» **STUDY MATERIAL**:
-- -- --

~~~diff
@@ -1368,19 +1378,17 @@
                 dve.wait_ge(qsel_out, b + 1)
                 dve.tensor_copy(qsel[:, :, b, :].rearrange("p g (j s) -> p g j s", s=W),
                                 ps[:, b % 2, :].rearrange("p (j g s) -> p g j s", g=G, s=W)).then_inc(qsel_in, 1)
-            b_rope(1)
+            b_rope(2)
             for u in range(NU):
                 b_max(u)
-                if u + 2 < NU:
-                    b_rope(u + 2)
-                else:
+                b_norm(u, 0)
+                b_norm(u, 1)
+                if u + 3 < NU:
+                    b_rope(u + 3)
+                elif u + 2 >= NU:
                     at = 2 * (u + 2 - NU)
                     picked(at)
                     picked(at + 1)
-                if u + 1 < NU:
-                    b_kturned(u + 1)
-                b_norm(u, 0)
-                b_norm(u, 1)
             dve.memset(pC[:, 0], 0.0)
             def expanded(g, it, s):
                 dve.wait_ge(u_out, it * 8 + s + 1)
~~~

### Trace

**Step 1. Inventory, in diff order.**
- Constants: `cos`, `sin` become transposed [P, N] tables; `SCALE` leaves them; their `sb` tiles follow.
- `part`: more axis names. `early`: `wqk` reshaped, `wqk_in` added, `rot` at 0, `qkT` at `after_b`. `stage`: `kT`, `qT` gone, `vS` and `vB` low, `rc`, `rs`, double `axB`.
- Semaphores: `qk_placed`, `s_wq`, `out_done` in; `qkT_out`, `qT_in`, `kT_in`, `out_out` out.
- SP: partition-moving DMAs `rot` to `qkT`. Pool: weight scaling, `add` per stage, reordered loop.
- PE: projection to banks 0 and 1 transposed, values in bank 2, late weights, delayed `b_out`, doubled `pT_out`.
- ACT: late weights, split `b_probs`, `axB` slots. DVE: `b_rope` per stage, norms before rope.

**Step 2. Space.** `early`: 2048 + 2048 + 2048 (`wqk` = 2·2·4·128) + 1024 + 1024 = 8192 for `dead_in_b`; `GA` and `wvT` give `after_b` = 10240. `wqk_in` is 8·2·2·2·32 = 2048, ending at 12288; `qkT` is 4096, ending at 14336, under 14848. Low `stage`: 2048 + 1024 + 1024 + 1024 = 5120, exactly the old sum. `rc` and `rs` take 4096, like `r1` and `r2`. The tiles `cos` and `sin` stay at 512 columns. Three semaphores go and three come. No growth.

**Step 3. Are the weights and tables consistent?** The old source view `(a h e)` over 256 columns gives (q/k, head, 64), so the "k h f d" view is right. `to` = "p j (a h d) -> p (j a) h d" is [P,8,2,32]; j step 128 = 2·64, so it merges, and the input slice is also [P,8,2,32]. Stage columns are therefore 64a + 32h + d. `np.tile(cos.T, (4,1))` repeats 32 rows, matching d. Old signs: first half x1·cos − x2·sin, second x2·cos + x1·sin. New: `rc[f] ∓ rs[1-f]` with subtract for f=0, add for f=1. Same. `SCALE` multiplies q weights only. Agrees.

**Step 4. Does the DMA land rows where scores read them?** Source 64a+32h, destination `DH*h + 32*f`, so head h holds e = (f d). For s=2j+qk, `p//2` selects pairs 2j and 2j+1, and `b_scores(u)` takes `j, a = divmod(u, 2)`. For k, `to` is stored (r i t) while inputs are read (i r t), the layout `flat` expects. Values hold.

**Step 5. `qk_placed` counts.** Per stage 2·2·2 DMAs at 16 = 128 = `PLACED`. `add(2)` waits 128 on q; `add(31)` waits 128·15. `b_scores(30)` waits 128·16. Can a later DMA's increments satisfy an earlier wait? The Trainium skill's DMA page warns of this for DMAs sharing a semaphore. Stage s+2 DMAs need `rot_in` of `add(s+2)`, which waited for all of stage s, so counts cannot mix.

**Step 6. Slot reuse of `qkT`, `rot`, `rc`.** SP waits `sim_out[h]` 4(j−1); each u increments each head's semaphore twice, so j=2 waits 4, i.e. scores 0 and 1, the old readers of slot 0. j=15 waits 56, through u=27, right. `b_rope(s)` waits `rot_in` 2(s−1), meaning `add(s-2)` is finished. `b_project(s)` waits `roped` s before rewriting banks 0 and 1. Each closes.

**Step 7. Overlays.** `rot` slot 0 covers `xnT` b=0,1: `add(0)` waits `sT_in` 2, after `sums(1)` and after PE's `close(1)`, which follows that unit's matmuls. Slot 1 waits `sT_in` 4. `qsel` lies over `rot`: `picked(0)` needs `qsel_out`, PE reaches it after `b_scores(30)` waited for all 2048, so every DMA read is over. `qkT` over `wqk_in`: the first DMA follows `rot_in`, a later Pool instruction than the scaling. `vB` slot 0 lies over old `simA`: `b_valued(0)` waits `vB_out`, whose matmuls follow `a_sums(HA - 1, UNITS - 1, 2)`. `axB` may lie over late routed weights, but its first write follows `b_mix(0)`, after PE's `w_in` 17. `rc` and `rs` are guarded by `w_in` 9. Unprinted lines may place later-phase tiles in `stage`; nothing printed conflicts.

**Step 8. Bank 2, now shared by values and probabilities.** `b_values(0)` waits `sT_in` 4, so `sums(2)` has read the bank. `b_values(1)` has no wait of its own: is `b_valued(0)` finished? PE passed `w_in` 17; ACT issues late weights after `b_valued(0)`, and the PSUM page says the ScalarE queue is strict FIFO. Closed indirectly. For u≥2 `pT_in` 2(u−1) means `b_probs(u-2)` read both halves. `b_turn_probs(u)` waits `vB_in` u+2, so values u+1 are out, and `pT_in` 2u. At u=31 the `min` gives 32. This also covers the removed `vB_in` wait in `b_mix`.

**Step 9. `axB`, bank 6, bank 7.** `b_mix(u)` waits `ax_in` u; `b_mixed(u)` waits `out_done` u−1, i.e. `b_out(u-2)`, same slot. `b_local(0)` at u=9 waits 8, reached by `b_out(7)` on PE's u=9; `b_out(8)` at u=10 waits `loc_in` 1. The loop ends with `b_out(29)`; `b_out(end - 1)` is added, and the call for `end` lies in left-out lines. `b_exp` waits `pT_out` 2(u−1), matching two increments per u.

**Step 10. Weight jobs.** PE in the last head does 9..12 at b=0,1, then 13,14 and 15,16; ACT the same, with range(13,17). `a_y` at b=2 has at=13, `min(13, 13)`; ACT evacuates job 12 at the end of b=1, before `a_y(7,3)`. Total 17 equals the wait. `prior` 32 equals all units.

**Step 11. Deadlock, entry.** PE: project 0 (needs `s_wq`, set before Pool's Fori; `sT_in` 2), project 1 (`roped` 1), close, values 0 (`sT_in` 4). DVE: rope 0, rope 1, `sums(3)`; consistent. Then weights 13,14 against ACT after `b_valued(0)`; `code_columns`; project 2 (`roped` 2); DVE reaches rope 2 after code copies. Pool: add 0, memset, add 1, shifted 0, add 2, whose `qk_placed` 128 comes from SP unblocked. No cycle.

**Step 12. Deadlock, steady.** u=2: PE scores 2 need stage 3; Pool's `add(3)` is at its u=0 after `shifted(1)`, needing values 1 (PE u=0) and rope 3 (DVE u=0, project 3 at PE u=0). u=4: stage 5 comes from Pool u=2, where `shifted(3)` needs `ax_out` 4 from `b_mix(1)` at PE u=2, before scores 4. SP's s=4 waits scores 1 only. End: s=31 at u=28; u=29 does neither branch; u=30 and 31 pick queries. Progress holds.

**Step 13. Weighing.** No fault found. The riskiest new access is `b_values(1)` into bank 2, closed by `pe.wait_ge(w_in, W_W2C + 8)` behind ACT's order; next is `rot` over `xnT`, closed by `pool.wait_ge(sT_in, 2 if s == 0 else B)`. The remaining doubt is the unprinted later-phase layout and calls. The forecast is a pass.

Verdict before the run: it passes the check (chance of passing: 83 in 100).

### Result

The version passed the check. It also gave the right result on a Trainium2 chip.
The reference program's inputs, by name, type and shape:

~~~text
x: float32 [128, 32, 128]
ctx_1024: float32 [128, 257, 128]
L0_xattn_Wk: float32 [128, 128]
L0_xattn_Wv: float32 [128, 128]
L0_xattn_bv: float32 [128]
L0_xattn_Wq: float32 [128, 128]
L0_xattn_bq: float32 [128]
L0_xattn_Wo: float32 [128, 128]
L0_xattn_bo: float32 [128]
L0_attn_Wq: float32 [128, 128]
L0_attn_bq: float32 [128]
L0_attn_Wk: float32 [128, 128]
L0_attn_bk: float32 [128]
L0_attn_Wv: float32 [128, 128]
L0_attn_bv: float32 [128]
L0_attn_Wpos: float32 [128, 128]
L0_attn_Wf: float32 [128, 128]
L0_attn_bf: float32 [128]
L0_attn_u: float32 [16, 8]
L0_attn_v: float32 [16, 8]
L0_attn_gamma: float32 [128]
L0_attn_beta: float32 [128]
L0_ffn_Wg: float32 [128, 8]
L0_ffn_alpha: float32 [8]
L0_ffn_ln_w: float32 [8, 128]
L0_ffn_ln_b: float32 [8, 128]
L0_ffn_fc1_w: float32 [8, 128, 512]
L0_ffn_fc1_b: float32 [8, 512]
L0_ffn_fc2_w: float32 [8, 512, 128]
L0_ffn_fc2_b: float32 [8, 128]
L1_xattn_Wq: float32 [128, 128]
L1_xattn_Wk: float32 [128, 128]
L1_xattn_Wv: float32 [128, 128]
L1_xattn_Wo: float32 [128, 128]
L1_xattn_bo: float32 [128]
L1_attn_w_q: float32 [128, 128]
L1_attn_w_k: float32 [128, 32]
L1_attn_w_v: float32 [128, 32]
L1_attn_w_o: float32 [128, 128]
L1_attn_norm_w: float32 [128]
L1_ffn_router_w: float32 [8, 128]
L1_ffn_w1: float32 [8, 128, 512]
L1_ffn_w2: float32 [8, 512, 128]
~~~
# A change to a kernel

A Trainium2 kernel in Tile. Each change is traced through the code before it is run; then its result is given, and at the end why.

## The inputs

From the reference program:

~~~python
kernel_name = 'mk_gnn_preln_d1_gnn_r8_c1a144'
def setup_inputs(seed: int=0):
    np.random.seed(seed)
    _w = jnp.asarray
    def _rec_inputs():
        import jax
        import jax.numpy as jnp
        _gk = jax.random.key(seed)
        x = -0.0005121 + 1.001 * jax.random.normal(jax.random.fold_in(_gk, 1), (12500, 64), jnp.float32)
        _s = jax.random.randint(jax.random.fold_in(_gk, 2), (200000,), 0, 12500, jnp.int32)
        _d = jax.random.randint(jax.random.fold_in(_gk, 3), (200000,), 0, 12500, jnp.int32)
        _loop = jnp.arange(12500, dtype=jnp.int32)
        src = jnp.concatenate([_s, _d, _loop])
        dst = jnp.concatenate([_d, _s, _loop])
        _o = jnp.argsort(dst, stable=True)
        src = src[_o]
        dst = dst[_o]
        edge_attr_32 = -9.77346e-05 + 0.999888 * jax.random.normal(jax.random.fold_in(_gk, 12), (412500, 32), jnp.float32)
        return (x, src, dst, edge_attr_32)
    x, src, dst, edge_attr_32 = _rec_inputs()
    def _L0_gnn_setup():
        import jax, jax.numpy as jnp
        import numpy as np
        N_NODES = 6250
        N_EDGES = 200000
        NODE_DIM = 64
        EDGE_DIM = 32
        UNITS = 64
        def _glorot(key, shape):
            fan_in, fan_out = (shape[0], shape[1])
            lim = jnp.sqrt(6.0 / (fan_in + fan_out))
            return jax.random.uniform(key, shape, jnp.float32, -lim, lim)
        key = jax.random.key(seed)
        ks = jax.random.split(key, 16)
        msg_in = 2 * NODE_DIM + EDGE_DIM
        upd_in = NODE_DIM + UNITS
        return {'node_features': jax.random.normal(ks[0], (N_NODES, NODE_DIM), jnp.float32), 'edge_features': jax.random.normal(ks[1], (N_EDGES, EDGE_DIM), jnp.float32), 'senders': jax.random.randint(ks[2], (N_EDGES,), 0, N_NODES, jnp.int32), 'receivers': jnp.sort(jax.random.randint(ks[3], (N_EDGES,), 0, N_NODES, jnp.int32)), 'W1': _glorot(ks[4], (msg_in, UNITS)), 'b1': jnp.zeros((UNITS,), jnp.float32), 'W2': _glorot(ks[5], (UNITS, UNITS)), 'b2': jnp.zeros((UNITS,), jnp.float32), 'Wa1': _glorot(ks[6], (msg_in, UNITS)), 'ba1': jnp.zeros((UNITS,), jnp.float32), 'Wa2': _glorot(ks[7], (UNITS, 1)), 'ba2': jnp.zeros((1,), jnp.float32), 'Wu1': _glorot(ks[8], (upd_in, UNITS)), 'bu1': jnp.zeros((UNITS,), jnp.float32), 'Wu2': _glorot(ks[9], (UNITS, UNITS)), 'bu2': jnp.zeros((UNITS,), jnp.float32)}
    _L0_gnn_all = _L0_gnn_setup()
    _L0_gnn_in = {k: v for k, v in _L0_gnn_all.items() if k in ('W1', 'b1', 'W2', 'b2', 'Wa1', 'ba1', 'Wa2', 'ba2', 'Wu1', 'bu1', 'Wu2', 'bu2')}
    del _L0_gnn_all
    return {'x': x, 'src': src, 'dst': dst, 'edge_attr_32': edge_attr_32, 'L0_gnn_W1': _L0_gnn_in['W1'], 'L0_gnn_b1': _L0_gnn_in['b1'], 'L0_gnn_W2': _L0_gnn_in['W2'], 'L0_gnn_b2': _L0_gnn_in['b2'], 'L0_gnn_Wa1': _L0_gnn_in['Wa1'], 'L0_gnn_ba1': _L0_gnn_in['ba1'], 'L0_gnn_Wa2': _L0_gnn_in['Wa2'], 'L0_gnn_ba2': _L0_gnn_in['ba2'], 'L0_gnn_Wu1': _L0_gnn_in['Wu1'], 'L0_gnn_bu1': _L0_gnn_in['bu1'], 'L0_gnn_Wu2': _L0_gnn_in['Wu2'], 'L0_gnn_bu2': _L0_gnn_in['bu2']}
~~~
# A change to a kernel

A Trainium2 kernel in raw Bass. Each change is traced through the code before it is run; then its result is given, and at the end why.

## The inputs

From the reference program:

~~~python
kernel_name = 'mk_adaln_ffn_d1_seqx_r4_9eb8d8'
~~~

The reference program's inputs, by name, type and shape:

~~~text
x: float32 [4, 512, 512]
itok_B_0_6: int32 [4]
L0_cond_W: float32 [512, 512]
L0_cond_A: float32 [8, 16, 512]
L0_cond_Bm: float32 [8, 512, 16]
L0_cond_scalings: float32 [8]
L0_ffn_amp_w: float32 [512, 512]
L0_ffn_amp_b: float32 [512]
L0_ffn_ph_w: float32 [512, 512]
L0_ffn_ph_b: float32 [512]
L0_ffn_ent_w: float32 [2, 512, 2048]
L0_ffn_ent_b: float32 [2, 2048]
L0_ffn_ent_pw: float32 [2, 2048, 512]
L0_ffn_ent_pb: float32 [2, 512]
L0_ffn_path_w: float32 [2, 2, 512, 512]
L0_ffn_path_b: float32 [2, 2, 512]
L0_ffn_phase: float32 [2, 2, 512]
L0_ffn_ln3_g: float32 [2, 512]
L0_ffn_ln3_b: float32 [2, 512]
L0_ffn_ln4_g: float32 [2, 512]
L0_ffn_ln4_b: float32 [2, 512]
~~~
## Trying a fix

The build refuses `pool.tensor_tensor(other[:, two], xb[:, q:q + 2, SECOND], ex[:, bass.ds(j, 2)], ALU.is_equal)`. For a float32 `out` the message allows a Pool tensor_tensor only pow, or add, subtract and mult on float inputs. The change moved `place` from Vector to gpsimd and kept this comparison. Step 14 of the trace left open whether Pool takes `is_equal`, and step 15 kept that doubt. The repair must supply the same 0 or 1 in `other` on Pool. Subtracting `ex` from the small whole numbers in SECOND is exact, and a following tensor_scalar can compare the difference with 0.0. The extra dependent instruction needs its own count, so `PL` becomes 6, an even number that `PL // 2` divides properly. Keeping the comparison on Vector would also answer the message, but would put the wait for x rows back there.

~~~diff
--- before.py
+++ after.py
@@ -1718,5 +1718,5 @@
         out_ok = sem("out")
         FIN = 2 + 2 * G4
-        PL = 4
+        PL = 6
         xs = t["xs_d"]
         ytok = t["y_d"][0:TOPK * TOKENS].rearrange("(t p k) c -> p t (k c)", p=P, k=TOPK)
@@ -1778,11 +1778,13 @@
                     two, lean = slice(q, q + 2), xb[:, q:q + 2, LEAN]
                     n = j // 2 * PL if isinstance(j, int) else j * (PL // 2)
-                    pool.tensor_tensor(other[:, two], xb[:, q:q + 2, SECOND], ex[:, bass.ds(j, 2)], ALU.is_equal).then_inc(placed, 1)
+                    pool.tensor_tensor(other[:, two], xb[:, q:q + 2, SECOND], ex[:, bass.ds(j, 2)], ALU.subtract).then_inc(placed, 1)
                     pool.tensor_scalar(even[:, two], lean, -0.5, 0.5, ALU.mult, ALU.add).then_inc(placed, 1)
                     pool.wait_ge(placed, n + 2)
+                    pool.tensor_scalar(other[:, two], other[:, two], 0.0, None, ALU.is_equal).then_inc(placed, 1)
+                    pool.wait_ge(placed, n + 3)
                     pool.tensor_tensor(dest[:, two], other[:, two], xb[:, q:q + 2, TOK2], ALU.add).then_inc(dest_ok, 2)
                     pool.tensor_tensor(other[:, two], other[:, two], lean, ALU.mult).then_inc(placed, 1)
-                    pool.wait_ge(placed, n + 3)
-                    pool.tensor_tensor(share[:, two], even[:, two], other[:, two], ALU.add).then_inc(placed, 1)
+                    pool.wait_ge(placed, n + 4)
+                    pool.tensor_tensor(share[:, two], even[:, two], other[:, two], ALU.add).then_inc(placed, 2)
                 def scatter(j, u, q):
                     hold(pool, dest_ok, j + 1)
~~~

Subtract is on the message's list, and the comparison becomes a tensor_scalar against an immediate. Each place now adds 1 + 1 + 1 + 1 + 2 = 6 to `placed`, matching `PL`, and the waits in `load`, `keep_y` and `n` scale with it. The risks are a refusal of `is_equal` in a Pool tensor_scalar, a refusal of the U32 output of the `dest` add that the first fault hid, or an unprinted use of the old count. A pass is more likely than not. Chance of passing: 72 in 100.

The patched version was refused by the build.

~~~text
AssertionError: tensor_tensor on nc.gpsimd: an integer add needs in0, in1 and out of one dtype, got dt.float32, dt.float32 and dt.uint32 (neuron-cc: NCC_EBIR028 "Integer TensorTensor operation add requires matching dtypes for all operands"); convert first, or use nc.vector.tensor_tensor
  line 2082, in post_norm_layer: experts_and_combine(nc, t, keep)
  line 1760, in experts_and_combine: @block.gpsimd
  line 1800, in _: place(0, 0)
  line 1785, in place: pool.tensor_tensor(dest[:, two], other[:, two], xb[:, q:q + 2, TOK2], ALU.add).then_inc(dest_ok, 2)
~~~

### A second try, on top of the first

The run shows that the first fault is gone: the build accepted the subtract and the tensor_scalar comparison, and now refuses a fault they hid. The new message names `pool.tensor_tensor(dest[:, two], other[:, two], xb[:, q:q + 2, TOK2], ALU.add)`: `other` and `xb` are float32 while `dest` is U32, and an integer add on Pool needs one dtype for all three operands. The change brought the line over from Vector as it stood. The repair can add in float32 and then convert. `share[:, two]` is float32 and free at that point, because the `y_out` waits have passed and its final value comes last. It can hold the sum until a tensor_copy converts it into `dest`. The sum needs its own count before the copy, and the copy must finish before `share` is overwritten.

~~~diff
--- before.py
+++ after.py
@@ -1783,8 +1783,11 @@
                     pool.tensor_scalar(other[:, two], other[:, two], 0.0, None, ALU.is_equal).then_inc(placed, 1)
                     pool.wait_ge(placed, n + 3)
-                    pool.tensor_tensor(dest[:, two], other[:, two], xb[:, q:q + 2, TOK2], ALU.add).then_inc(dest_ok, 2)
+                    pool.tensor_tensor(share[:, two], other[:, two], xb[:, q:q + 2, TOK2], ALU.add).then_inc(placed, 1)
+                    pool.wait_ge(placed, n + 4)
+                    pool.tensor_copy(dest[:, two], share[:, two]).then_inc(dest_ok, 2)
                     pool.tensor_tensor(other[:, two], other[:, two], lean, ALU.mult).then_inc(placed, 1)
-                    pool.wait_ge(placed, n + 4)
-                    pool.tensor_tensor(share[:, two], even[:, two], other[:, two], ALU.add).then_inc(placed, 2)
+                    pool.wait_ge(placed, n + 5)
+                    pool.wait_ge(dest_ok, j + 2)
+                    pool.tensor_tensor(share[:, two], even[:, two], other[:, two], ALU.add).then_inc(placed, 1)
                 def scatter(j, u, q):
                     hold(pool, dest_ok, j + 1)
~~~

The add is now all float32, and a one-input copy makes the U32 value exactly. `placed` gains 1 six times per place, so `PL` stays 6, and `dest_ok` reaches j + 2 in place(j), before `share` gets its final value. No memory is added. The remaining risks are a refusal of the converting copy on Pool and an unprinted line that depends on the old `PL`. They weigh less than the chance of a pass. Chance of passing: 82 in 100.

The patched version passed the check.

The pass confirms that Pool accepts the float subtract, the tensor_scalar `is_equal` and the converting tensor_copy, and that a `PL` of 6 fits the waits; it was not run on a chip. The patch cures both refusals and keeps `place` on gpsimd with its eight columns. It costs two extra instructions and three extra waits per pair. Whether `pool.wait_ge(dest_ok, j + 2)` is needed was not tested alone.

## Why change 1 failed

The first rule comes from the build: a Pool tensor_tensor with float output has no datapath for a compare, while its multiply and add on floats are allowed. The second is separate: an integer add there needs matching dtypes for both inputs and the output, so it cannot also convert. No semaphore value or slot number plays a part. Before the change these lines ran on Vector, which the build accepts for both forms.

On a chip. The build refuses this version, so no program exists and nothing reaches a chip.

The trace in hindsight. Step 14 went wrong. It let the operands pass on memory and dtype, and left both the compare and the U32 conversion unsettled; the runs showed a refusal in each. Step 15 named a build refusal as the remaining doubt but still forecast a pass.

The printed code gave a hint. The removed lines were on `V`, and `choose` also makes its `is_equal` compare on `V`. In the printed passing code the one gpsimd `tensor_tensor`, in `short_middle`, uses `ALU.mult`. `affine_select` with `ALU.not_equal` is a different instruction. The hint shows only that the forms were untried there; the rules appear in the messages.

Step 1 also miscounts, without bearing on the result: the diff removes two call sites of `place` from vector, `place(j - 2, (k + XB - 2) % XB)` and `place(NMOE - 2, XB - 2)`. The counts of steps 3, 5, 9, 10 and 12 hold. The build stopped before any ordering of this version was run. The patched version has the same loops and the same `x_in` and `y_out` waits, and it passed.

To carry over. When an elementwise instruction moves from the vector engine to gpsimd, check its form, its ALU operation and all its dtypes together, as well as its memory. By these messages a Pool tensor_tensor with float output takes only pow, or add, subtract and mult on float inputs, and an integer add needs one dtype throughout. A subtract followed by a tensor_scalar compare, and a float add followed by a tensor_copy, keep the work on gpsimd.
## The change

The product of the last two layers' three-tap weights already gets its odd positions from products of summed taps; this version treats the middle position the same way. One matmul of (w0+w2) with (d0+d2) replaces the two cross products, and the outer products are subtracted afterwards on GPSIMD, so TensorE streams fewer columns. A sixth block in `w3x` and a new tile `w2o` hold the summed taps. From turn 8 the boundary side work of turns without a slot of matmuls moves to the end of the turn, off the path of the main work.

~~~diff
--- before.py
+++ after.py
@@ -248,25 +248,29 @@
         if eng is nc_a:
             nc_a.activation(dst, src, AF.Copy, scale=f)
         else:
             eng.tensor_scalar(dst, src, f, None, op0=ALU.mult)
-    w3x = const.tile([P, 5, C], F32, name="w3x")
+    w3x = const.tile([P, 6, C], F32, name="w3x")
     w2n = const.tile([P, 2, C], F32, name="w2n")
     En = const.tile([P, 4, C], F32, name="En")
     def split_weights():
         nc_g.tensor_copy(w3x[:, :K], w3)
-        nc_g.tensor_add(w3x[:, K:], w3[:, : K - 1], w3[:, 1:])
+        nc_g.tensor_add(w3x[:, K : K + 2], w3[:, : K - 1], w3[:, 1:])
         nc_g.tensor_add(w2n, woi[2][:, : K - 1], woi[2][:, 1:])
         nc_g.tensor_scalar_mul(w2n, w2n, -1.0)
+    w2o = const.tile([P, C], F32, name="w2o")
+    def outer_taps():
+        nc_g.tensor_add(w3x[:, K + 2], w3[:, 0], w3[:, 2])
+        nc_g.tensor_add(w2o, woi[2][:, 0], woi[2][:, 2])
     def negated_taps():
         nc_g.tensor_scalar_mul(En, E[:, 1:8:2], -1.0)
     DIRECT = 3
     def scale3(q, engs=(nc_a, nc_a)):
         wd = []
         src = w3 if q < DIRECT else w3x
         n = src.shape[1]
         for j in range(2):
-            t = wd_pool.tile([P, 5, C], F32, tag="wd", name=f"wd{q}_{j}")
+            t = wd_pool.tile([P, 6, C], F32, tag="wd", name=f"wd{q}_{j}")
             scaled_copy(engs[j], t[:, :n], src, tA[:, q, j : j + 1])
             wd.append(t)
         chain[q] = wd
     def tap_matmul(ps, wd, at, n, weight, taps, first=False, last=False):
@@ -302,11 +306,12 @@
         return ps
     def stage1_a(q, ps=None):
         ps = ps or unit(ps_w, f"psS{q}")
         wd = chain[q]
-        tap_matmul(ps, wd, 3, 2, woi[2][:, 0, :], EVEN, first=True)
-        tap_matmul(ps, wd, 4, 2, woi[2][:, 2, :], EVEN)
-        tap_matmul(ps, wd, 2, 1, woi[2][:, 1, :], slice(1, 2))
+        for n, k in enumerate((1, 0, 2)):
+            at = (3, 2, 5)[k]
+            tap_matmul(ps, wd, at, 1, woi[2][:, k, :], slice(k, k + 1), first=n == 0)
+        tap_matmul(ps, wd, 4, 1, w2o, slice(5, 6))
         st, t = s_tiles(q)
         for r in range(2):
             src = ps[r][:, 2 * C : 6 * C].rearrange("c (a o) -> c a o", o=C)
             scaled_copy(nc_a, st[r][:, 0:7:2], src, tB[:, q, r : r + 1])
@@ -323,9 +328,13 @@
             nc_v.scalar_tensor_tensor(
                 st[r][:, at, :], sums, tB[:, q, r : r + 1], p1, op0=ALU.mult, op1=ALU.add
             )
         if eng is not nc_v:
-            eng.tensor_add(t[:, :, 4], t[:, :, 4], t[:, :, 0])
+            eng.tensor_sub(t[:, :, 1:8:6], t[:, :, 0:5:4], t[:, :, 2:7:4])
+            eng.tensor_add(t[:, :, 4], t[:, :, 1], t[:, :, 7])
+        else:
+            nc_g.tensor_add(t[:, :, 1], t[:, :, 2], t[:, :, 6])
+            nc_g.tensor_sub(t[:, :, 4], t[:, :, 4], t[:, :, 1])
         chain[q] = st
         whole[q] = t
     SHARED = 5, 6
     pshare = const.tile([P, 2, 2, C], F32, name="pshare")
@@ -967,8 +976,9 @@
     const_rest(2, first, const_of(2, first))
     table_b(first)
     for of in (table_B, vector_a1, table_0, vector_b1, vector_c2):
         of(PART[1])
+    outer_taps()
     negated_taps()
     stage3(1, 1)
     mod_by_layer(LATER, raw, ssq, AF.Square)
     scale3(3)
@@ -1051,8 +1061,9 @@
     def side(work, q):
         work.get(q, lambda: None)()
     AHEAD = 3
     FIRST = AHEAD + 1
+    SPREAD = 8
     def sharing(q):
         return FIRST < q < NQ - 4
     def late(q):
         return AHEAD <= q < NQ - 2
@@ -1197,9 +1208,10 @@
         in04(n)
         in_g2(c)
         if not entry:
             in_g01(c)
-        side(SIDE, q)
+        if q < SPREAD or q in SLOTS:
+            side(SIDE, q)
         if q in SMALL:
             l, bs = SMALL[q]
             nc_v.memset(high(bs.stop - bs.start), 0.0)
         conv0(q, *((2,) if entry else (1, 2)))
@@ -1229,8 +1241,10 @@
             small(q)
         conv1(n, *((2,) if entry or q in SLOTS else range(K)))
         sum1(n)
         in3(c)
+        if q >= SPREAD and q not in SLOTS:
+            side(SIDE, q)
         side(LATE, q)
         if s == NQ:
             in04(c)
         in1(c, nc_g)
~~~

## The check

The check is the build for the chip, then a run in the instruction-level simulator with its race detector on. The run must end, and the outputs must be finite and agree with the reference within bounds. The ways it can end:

-- -- --

» **PROBLEM DESCRIPTION**:
Which lines of the listing contain the string "tables"? Copy each of them.

» **SOLUTION TO THIS TASK**:
- Constants: `cos`, `sin` become transposed [P, N] tables; `SCALE` leaves them; their `sb` tiles follow.
**Step 3. Are the weights and tables consistent?** The old source view `(a h e)` over 256 columns gives (q/k, head, 64), so the "k h f d" view is right. `to` = "p j (a h d) -> p (j a) h d" is [P,8,2,32]; j step 128 = 2·64, so it merges, and the input slice is also [P,8,2,32]. Stage columns are therefore 64a + 32h + d. `np.tile(cos.T, (4,1))` repeats 32 rows, matching d. Old signs: first half x1·cos − x2·sin, second x2·cos + x1·sin. New: `rc[f] ∓ rs[1-f]` with subtract for f=0, add for f=1. Same. `SCALE` multiplies q weights only. Agrees.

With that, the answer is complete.